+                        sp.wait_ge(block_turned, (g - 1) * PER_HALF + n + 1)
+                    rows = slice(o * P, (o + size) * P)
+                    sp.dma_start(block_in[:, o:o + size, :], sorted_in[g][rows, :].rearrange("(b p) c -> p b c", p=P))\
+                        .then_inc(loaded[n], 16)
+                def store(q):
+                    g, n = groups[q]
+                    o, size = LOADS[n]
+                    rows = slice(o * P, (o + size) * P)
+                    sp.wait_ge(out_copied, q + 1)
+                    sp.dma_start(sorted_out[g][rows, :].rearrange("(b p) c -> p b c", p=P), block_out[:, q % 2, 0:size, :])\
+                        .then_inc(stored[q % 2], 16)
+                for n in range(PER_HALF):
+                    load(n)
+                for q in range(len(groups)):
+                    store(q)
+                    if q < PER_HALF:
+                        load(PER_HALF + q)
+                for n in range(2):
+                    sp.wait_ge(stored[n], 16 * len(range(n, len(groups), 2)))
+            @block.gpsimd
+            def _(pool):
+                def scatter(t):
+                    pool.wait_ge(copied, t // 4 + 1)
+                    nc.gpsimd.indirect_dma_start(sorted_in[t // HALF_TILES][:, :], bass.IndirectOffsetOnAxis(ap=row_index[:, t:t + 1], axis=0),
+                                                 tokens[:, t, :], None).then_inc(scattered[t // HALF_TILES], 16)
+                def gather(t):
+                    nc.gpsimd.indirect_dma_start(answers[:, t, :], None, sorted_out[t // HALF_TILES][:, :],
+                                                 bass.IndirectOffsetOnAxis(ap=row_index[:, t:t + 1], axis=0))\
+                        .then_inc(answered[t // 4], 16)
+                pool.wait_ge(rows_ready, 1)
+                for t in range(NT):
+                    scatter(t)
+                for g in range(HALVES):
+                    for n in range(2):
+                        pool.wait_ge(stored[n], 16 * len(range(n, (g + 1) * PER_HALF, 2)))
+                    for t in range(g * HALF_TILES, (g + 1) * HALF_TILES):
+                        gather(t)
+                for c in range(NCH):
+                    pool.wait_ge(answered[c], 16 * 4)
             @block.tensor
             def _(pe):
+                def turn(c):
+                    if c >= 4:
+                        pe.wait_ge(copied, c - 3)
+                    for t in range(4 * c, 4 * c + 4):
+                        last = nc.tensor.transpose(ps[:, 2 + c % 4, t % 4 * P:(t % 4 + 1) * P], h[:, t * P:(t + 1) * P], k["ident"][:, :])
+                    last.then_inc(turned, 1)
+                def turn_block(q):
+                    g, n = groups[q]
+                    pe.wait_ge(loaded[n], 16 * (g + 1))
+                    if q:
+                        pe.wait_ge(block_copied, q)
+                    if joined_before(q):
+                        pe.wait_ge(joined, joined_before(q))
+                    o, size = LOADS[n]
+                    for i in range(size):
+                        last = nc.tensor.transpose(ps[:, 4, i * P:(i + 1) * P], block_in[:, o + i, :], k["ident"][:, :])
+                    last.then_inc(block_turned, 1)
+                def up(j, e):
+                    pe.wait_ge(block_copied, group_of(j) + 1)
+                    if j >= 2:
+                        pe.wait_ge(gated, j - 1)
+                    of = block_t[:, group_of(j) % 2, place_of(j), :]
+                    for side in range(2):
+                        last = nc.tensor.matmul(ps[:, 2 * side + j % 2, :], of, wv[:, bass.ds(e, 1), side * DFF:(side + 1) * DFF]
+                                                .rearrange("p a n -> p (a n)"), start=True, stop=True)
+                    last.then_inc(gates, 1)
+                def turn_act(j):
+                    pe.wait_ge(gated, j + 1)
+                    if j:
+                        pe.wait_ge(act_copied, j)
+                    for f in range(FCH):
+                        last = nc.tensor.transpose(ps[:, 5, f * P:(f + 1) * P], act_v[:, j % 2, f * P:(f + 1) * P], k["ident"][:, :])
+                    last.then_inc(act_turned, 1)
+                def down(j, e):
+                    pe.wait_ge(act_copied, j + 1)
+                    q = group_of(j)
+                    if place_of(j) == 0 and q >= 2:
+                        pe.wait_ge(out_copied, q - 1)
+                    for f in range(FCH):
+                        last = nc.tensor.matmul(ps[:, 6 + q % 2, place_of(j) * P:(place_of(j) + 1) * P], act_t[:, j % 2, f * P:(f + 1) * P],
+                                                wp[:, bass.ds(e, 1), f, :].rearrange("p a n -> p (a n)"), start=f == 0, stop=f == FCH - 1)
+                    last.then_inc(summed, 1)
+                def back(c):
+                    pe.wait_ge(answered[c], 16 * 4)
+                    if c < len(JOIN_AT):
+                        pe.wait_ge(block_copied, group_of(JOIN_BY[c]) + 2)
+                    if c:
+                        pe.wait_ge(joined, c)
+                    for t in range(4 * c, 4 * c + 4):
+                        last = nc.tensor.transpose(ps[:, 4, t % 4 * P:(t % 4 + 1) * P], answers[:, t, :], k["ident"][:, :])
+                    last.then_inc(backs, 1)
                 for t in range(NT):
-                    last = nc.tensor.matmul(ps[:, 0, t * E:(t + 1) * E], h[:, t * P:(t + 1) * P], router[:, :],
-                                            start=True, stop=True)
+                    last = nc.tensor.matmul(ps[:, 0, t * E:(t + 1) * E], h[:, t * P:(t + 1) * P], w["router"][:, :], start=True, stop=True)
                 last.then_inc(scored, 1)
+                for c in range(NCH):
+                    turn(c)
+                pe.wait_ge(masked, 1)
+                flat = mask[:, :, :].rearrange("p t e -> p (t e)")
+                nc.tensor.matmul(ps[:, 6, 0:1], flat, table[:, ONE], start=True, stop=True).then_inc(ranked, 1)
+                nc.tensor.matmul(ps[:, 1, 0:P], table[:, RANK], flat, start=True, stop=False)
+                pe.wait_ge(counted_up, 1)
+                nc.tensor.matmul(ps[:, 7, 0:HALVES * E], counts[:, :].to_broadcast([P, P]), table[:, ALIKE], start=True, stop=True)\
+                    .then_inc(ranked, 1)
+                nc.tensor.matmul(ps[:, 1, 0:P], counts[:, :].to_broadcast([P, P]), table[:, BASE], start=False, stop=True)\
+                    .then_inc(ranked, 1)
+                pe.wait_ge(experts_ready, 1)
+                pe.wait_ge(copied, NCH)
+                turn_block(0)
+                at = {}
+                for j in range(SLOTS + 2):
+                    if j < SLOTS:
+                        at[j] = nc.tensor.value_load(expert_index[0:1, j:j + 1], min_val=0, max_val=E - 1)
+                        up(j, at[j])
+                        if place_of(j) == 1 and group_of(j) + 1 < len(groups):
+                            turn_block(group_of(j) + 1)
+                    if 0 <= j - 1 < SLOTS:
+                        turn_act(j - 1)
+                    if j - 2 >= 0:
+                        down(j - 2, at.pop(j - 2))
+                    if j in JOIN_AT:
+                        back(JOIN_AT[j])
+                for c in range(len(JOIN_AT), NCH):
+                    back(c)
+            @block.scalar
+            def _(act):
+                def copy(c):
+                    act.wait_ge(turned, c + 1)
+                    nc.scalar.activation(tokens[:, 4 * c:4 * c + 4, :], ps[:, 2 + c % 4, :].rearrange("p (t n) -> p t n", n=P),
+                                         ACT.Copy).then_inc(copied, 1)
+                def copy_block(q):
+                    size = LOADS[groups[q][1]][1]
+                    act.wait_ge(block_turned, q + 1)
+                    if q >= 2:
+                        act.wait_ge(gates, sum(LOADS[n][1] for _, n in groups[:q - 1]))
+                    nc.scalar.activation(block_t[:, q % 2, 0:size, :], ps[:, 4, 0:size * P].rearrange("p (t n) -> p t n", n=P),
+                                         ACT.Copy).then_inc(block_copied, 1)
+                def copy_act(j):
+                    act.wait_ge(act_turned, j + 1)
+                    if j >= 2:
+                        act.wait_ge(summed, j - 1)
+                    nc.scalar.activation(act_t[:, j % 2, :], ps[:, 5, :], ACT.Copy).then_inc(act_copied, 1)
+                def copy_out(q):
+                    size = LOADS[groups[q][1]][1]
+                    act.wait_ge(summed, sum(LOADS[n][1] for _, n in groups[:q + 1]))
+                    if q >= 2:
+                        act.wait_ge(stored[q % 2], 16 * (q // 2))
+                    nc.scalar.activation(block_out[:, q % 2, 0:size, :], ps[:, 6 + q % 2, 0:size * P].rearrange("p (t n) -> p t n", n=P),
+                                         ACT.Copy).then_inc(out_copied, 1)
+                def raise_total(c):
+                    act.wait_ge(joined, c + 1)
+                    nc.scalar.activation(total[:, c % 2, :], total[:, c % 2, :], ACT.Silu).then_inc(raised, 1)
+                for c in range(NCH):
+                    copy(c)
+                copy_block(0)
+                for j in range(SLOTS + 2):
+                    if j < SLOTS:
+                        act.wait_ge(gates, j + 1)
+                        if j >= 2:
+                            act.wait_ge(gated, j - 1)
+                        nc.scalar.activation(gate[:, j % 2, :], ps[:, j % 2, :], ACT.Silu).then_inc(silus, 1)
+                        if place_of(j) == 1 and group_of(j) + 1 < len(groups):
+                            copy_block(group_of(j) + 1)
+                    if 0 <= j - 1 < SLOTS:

# # # # #

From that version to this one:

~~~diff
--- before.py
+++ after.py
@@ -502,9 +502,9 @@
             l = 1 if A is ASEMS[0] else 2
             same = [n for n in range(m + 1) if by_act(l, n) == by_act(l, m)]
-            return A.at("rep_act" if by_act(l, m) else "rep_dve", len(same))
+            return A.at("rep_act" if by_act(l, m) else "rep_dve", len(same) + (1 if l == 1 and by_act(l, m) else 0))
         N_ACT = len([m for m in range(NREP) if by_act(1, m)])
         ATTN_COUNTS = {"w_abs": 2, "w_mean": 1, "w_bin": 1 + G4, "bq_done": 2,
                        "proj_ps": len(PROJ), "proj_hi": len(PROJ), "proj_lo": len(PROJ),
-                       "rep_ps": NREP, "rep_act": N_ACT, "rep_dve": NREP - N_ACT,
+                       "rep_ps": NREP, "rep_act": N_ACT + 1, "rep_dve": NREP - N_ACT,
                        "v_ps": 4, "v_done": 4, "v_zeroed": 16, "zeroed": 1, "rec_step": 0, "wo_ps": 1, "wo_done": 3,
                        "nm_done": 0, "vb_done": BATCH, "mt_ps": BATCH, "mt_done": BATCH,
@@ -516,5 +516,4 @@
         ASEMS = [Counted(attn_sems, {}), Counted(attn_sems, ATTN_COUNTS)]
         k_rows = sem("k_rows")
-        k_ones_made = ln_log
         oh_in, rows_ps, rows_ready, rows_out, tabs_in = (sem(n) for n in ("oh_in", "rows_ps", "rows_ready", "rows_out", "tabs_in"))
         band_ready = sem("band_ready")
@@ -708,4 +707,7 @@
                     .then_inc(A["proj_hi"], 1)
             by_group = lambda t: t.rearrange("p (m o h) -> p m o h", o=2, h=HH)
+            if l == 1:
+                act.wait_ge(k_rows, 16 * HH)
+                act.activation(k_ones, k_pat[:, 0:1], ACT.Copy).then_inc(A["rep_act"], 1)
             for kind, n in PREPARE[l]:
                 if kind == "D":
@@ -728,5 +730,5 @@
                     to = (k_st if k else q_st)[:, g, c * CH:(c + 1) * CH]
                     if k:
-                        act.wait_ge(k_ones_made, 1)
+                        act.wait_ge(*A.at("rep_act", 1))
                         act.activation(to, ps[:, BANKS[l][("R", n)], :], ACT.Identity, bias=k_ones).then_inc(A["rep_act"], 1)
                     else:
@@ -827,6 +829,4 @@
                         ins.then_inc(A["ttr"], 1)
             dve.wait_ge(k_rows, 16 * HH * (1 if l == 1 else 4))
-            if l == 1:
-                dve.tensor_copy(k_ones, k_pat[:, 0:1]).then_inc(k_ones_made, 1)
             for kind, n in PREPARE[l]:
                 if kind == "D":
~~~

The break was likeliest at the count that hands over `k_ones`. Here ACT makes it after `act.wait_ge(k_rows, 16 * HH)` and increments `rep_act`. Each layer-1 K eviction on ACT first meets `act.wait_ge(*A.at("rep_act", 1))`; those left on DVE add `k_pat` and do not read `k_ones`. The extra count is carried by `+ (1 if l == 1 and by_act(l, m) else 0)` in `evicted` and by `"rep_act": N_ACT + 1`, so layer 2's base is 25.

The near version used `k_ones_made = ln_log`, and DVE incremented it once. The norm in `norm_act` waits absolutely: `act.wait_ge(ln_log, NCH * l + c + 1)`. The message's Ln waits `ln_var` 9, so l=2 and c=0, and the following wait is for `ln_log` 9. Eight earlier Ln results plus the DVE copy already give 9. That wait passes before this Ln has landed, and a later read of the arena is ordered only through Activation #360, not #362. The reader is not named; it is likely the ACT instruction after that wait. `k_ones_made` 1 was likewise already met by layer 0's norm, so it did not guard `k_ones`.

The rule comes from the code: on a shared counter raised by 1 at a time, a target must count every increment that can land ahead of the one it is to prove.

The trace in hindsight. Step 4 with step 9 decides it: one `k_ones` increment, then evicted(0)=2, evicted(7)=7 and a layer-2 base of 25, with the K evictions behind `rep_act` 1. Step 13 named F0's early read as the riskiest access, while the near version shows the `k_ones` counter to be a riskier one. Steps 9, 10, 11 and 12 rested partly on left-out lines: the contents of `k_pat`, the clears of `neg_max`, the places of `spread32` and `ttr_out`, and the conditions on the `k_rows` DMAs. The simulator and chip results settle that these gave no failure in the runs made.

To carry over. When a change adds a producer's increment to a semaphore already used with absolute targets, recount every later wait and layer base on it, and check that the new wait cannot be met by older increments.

# # # # #

The lines to return are those holding the string "axis" anywhere in the listing above.

+                    nc.gpsimd.indirect_dma_start(sorted_in[t // HALF_TILES][:, :], bass.IndirectOffsetOnAxis(ap=row_index[:, t:t + 1], axis=0),
+                                                 bass.IndirectOffsetOnAxis(ap=row_index[:, t:t + 1], axis=0))\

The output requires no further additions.